Меня Ксавий успокоил, спрятав улыбку:
— А может, и не надо суетиться. Скоро конец всему… Уже точно доказано: воды хватит на пять лет, воздуха на десять…
Я и верил и не верил в эти бредни. Мой глаз прошелся по верхушкам деревьев: и здесь от кислотных дождей пожухли листочки. Кому-то понадобилось стесать бока у могучих кленов. А у самой дороги их нещадно обрезали. Кто-то вогнал клин в ребра крепкой сосны, ошкурил березу, а на другой, стоящей рядом, вырубил свое имя.

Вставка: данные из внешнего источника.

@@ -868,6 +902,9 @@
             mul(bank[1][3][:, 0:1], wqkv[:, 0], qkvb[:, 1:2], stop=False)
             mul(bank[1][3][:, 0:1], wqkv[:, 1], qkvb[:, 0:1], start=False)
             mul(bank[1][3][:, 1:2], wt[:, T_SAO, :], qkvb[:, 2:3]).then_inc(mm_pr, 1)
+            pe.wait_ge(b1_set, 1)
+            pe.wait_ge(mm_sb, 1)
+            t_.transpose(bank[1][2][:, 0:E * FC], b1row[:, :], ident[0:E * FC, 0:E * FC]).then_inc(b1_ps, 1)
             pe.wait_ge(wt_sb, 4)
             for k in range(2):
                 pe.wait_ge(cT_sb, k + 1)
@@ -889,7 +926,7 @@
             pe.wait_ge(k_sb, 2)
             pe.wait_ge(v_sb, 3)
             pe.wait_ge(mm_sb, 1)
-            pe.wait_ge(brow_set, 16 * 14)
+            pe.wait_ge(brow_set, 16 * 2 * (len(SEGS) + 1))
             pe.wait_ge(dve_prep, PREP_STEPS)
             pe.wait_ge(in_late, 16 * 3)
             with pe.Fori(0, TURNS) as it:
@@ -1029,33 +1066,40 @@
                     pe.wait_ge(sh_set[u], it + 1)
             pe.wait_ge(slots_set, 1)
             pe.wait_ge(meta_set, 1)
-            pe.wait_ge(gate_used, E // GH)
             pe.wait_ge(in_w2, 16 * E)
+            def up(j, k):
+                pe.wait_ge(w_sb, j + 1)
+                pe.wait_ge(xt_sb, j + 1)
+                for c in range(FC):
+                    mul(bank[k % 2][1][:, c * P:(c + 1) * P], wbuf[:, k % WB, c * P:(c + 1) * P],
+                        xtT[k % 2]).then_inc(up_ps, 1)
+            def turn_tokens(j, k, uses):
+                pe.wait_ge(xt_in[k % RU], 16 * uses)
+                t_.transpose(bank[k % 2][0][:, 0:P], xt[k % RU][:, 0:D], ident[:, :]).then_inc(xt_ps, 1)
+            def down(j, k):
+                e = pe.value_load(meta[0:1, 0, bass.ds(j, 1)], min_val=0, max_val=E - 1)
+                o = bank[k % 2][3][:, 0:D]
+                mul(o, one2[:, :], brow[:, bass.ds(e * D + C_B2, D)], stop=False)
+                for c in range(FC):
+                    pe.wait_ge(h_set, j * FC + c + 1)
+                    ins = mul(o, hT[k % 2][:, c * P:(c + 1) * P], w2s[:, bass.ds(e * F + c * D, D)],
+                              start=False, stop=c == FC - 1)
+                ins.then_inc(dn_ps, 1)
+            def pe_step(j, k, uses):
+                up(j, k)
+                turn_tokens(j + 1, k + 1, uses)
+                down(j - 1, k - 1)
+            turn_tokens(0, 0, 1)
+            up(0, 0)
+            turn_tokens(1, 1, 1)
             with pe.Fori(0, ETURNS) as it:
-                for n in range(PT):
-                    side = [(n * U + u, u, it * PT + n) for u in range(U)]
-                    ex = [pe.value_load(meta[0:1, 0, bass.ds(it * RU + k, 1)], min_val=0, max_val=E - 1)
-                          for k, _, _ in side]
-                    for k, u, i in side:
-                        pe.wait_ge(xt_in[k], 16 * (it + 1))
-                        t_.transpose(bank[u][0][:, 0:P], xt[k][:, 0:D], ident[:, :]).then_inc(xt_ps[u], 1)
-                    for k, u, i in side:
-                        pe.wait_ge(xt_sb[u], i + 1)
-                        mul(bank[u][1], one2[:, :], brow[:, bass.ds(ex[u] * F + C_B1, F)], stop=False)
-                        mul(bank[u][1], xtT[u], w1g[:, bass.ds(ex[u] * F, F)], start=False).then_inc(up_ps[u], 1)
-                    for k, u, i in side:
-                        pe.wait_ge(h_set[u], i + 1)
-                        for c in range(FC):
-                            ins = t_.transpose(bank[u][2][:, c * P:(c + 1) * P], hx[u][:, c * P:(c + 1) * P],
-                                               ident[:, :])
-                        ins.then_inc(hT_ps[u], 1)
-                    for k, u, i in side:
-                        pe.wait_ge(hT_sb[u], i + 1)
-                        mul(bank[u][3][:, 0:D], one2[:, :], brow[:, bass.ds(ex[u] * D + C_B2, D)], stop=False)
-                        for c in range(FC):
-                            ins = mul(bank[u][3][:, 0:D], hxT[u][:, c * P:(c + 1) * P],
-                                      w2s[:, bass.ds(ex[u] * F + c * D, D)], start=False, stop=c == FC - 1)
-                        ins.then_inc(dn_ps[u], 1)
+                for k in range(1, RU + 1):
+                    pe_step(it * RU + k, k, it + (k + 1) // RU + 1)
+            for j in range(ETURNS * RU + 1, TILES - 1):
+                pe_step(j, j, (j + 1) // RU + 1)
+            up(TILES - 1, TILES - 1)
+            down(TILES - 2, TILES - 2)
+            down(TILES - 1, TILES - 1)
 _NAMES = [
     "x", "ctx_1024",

Я никогда не хотел верить в то, что мир приговорен к смерти. И моя собственная эксдермация казалась жалкой нелепостью, гнусным недоразумением, конечно же, бедой, как этот клин в ребрах сосны, как эта срезанная березовая кора. Я знал, наступит момент, когда во мне появится спасительная энергия и она найдет выход, кинет меня в нужный поиск, заставит пойти к нужным людям. Может быть, этими людьми и не будут Прахов и Шубкин — идти к ним, видеть их лоснящиеся отвратительные рожи, унижаться перед ними — этому сопротивлялось мое нутро. Жалко себя. Мне на моей службе, в моем родном НИИ, сказала одна дама: "Кинься им в ноги. Простят". А я не хотел кидаться. Да и бесполезно. Машина НИИ, как и все механизмы умерщвления, работала, как машина. Здесь альтернатив не могло быть.
6
Научное учреждение, в котором я служил, называлось НИИ ГЛЖ — Научно-исследовательский институт гуманного лишения жизни. Вообще все НИИ занимались проблемой умерщвления. Одни умерщвляли слово, другие — экономику, третьи — искусство, четвертые — науку, пятые — природу, шестые — культуру. Особая статья — человек. Заботами о его умерщвлении занимались двести шесть научно-исследовательских институтов, семнадцать академий, восемь высших специализированных училищ, семь международных центров. Во всех научных заведениях фактически пользовались единой методологией, где главным направлением было осознание безразличного отношения части к целому. Любая часть, изъятая из своей целостности, объявлялась новой целостностью и новой завершенностью. К гармонии не целого, а части — вот к чему стремились ученые. Поэтому понятие "частичный человек" в значении «ущербный» было упразднено тайным голосованием. В задачу всех гуманитарных наук входило определение того, как наиболее эффективно создавать частичные образования. Выискивались уникальные методы дробления любых целостностей на мелкие осколки и осколочки. Конечно же, многим казалось (эти многие большинством голосов были признаны оппортунистами!), что дробление есть форма приватизации любого живого объекта. Термин «приватизация», возникший в период бурного расцвета рынка, подчеркивал, что любая частная жизнь есть частичность, которая может дробиться до бесконечности. А чтобы сэкономить народные и государственные силы, вводилась Повинность Добровольности, согласно которой каждый гражданин должен был себя дробить до полной завершенности, должен был средствами приватизации отстегивать из своих доходов львиную долю государству, отдавать другую часть в специальные фонды по откорму элиты и содержанию свободных заключенных. Однако приватизация, то есть обращение всего и вся в частичность, носила временный характер.